生体試料中の分子量９００ｋ以上として検出されるＭａｃ−２ｂｐ濃度を検出することを特徴とするＮＡＳＨ及びＮＡＦＬＤの進展度を判定するための検査方法。
生体試料が血液試料である、請求項１に記載のＮＡＳＨ及びＮＡＦＬＤの進展度を判定するための検査方法。
Ｍａｃ−２ｂｐ濃度の検出が生体試料から分子量９００ｋ以上として検出される多量体のＭａｃ−２ｂｐを分離した後に実施されることを特徴とする請求項１又は請求項２に記載のＮＡＳＨ及びＮＡＦＬＤの進展度を判定するための検査方法。

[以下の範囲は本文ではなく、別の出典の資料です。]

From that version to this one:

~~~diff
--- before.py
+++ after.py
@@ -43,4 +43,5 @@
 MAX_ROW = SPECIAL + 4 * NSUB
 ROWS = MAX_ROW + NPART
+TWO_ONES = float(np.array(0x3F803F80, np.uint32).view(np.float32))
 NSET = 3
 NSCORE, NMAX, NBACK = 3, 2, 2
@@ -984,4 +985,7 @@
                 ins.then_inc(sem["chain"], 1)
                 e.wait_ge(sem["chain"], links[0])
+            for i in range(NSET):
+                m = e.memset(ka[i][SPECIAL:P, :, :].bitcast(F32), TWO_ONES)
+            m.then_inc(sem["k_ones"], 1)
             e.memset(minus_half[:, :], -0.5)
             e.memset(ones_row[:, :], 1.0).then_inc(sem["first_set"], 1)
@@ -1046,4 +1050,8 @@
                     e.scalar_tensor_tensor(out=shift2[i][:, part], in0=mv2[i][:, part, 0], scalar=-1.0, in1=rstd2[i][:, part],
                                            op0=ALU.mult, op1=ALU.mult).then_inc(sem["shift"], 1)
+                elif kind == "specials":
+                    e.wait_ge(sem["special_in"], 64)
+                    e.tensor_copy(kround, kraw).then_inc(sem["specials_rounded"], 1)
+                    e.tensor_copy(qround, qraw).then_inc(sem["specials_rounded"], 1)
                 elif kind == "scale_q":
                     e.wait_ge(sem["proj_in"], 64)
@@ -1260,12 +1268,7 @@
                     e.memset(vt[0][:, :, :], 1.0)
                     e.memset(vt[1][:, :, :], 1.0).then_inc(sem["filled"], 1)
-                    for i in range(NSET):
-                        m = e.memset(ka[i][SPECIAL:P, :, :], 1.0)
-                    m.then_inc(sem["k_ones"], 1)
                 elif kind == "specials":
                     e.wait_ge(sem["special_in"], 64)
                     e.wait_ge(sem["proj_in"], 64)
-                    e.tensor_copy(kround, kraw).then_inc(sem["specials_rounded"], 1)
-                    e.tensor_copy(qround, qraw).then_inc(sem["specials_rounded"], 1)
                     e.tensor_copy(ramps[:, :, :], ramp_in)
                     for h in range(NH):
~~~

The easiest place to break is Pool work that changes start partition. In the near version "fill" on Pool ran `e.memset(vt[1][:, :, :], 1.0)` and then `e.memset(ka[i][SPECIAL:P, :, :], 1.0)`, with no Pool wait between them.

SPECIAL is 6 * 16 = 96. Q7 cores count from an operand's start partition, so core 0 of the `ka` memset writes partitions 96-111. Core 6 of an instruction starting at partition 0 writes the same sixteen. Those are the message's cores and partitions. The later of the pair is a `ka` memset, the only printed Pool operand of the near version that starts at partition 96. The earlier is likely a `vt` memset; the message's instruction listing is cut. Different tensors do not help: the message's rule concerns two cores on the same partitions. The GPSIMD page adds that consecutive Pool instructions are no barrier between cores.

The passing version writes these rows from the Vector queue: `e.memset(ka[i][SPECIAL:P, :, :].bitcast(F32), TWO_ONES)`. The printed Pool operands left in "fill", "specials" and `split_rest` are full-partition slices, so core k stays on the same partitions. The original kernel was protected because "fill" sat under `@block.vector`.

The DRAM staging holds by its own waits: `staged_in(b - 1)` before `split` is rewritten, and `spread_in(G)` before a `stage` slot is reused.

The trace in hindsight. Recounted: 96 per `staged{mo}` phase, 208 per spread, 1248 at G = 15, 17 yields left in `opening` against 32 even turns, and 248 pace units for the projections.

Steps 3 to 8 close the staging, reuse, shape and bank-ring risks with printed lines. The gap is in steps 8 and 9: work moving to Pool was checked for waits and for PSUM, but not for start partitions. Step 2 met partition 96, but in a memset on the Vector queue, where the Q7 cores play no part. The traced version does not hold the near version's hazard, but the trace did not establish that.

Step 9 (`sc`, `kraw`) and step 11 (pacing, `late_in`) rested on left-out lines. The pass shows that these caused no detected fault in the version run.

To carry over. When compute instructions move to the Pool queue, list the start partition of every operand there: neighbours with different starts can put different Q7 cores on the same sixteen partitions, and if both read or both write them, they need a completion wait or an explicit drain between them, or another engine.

Ｍａｃ−２ｂｐに対して特異的かつ選択的な抗体を使用して実施されることを特徴とする請求項１乃至請求項３のいずれか一項に記載のＮＡＳＨやＮＡＦＬＤの進展度を判定するための検査方法。
測定法がラテックス凝集比濁法であることを特徴とする請求項１乃至請求項４のいずれか一項に記載のＮＡＳＨ及びＮＡＦＬＤの進展度を判定するための方法。

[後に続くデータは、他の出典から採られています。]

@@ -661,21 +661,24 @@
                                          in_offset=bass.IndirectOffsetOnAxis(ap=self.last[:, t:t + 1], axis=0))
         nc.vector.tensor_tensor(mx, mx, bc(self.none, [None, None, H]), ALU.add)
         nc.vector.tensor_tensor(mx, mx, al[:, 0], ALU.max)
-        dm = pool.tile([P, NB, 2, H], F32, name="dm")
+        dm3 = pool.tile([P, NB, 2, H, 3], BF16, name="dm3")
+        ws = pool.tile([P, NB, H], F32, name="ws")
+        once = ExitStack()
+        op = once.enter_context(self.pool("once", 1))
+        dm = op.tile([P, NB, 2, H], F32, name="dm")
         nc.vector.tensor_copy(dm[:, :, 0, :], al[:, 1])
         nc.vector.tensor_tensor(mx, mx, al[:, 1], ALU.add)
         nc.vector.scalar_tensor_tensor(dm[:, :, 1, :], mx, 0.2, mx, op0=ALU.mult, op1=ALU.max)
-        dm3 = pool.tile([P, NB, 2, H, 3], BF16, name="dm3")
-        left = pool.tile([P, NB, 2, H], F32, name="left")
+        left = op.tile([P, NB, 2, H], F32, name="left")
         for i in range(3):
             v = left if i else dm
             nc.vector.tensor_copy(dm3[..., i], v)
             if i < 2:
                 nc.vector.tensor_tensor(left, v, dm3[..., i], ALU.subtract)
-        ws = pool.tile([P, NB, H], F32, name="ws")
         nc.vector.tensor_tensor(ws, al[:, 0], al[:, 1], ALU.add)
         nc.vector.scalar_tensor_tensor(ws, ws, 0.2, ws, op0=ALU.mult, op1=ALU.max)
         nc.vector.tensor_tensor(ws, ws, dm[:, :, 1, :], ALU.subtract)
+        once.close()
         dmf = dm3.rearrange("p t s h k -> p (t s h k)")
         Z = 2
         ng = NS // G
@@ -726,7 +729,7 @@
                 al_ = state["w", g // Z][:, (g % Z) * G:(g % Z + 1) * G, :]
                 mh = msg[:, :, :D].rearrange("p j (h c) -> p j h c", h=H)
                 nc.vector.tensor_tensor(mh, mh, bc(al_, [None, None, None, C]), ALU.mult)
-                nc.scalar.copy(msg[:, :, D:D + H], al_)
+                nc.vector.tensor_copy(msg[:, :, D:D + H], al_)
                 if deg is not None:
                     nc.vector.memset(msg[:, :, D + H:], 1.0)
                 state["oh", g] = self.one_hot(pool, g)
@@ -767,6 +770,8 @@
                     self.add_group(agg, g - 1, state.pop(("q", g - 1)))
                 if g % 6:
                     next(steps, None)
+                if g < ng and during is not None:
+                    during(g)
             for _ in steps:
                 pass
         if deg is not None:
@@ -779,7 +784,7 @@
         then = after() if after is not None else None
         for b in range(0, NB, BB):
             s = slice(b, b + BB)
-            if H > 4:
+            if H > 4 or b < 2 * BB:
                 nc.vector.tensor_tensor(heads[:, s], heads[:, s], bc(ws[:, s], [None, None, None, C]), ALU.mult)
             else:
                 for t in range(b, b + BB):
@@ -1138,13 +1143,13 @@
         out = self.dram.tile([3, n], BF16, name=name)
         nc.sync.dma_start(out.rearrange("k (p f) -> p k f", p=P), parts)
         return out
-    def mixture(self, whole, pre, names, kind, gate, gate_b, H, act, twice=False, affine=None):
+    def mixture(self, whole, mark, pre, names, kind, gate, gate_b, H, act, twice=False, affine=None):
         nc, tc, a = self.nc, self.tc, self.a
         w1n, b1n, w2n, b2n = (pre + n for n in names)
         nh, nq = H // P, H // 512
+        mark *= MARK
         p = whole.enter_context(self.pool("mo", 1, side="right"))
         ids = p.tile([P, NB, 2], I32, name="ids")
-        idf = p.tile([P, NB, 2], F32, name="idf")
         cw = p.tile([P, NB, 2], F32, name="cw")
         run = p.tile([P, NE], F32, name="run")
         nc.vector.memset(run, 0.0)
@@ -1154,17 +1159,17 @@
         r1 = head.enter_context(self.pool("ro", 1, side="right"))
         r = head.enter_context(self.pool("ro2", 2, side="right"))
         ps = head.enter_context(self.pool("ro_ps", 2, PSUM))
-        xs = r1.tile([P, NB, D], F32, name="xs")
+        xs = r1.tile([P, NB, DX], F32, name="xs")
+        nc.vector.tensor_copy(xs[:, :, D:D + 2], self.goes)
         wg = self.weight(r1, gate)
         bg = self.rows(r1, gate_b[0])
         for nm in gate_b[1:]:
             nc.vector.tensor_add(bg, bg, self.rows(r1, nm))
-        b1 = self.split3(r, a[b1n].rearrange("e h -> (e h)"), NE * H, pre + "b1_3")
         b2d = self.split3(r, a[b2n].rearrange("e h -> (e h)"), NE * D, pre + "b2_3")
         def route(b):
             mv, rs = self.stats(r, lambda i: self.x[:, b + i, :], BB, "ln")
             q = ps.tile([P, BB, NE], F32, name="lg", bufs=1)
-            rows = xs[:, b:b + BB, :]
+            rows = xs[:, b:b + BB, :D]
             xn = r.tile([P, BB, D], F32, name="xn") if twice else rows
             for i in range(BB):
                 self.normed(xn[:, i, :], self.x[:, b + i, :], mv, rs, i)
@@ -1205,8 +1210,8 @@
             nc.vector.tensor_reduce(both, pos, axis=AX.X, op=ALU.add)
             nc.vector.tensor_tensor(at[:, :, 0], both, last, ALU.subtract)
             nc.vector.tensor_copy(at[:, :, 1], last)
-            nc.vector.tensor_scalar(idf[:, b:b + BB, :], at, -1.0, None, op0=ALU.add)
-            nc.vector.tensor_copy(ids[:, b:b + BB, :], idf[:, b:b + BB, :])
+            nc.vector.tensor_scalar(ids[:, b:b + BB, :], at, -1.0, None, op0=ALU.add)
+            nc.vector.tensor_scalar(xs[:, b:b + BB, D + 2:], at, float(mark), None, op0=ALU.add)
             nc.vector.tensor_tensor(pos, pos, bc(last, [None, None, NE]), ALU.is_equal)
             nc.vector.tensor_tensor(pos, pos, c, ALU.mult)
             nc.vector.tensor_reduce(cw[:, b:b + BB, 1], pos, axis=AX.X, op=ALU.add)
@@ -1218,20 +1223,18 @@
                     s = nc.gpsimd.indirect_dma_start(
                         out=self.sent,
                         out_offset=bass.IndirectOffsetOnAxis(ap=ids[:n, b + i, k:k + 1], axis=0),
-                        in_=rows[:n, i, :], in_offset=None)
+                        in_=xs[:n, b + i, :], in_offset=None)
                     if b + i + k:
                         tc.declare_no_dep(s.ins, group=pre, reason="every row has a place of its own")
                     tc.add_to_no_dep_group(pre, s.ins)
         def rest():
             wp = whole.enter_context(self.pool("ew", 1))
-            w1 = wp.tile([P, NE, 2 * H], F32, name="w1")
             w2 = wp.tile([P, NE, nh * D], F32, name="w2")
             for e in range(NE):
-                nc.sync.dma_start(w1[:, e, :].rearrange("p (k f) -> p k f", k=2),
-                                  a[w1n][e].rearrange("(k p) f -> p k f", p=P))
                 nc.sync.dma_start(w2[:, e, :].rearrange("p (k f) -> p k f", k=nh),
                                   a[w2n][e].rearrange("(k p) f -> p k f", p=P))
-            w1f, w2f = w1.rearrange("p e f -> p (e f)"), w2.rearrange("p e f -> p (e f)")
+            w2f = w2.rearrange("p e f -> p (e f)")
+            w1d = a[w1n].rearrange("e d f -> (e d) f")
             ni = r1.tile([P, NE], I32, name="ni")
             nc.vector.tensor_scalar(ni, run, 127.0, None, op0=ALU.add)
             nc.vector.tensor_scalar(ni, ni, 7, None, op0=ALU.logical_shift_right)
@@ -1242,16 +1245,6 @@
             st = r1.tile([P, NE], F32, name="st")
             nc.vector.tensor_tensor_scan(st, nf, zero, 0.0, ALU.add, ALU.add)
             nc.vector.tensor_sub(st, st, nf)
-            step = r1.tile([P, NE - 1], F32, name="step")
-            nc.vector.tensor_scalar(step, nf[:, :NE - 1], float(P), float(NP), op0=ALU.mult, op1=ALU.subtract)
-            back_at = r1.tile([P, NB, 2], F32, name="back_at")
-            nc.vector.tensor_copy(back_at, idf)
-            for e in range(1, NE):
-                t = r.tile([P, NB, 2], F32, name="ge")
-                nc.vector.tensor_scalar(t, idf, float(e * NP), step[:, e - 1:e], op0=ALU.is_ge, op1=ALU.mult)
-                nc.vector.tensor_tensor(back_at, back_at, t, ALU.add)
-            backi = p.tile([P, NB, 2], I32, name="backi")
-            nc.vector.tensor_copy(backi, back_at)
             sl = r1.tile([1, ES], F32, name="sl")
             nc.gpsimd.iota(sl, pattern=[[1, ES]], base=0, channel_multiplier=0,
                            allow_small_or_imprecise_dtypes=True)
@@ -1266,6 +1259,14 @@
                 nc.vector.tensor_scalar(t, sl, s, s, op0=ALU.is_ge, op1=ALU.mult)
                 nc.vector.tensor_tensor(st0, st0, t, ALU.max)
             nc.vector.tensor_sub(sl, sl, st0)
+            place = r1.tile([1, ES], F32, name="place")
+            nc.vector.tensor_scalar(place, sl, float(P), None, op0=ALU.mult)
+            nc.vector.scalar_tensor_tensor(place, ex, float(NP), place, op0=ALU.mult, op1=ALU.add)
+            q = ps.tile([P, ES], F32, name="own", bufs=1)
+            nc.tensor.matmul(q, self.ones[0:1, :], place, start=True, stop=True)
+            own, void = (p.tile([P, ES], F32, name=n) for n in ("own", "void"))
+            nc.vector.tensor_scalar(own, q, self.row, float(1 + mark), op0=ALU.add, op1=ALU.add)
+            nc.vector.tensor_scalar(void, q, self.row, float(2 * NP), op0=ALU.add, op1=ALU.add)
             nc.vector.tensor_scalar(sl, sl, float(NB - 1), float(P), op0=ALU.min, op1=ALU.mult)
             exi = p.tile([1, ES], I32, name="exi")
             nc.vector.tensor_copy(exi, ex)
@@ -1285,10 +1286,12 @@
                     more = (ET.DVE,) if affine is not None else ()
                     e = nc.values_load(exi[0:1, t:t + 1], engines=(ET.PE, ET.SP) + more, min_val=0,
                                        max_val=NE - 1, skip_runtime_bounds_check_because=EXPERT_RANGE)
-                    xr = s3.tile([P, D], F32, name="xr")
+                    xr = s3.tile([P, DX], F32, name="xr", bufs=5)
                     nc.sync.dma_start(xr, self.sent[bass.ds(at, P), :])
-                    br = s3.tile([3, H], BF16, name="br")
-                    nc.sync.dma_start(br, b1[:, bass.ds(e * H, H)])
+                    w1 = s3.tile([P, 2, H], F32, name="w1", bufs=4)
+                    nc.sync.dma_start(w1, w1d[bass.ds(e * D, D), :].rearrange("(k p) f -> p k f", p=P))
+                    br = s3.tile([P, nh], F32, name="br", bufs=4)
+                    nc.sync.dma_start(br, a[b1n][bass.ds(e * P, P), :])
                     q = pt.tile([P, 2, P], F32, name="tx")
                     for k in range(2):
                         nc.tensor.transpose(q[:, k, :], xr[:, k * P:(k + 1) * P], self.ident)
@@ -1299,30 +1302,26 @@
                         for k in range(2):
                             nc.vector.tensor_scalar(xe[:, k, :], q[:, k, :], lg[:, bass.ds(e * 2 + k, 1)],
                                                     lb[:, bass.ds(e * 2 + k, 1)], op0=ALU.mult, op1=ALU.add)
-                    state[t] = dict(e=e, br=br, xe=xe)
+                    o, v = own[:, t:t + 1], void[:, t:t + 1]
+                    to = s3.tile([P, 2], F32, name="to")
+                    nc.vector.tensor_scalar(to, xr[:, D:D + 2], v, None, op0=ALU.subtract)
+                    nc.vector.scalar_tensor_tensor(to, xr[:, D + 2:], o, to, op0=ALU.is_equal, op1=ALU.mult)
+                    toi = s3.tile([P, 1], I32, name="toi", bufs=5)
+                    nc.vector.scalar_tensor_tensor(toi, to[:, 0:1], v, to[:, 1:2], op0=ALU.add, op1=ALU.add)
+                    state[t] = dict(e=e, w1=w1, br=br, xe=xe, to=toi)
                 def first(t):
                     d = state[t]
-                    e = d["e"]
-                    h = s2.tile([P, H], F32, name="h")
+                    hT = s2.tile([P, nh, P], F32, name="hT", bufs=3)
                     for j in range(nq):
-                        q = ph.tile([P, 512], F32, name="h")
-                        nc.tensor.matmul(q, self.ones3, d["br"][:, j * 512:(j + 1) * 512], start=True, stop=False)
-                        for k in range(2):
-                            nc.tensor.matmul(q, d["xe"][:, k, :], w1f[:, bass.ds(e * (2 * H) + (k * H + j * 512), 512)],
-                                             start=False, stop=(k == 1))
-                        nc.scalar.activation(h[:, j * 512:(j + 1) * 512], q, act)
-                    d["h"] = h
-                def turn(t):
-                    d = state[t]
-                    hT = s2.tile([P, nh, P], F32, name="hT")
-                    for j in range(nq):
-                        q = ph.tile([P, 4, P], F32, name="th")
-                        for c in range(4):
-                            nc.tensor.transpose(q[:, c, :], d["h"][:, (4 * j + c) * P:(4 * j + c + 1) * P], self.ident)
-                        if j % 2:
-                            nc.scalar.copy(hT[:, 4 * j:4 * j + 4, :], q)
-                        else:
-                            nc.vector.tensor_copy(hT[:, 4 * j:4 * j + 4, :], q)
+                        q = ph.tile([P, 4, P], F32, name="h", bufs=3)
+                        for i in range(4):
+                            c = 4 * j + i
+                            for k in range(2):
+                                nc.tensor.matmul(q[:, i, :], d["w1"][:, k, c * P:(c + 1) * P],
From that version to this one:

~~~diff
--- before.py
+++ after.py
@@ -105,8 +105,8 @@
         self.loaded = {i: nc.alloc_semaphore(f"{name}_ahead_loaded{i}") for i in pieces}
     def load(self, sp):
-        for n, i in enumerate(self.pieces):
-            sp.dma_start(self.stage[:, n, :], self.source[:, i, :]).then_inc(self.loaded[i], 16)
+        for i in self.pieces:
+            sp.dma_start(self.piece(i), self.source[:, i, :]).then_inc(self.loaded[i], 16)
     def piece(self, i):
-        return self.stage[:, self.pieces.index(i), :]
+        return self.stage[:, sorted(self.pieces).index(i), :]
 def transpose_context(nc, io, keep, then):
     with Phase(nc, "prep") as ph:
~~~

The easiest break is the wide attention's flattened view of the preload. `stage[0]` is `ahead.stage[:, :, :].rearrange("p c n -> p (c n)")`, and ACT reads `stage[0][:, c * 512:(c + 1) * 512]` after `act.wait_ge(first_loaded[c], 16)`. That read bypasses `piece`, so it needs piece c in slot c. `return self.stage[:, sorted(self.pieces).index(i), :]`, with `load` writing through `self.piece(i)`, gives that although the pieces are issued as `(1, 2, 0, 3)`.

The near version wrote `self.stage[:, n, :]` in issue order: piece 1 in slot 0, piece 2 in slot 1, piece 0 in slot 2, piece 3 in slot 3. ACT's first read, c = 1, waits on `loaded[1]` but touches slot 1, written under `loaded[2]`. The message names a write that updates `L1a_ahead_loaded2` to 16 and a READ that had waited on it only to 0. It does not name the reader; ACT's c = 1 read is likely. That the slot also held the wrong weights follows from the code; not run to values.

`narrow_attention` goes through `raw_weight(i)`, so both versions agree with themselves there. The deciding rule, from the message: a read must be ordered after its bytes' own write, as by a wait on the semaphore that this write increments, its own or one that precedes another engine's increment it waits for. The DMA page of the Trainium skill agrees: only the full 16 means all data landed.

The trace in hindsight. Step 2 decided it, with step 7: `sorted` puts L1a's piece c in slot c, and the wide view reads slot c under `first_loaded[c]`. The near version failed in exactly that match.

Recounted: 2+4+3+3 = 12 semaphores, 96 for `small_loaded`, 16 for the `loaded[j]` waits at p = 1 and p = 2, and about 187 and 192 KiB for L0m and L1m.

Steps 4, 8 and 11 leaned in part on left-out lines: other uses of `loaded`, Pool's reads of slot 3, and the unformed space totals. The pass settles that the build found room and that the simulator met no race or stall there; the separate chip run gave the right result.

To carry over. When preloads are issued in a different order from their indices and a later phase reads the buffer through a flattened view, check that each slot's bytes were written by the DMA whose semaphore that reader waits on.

分子量９００ｋ以上のＭａｃ−２ｂｐが１０量体以上のＭａｃ−２ｂｐである請求項１乃至請求項５のいずれか一項に記載のＮＡＳＨ及びＮＡＦＬＤの進展度を判定するための検査方法。
分子量９００ｋ以上の物質がＭａｃ−２ｂｐの単量体や重合体が結合した蛋白質である請求項１乃至請求項６のいずれか一項に記載のＮＡＳＨ及びＮＡＦＬＤの進展度を判定するための検査方法。
生体試料中の分子量９００ｋ以上として検出されるＭａｃ−２ｂｐ濃度を検出することを特徴とする請求項１及至請求項８のいずれか一項に記載の炎症疾患及び癌を検出する方法。
検出する炎症疾患及び癌が肝炎、肝硬変及び肝癌、前立腺癌であることを特徴とする請求項８に記載の方法。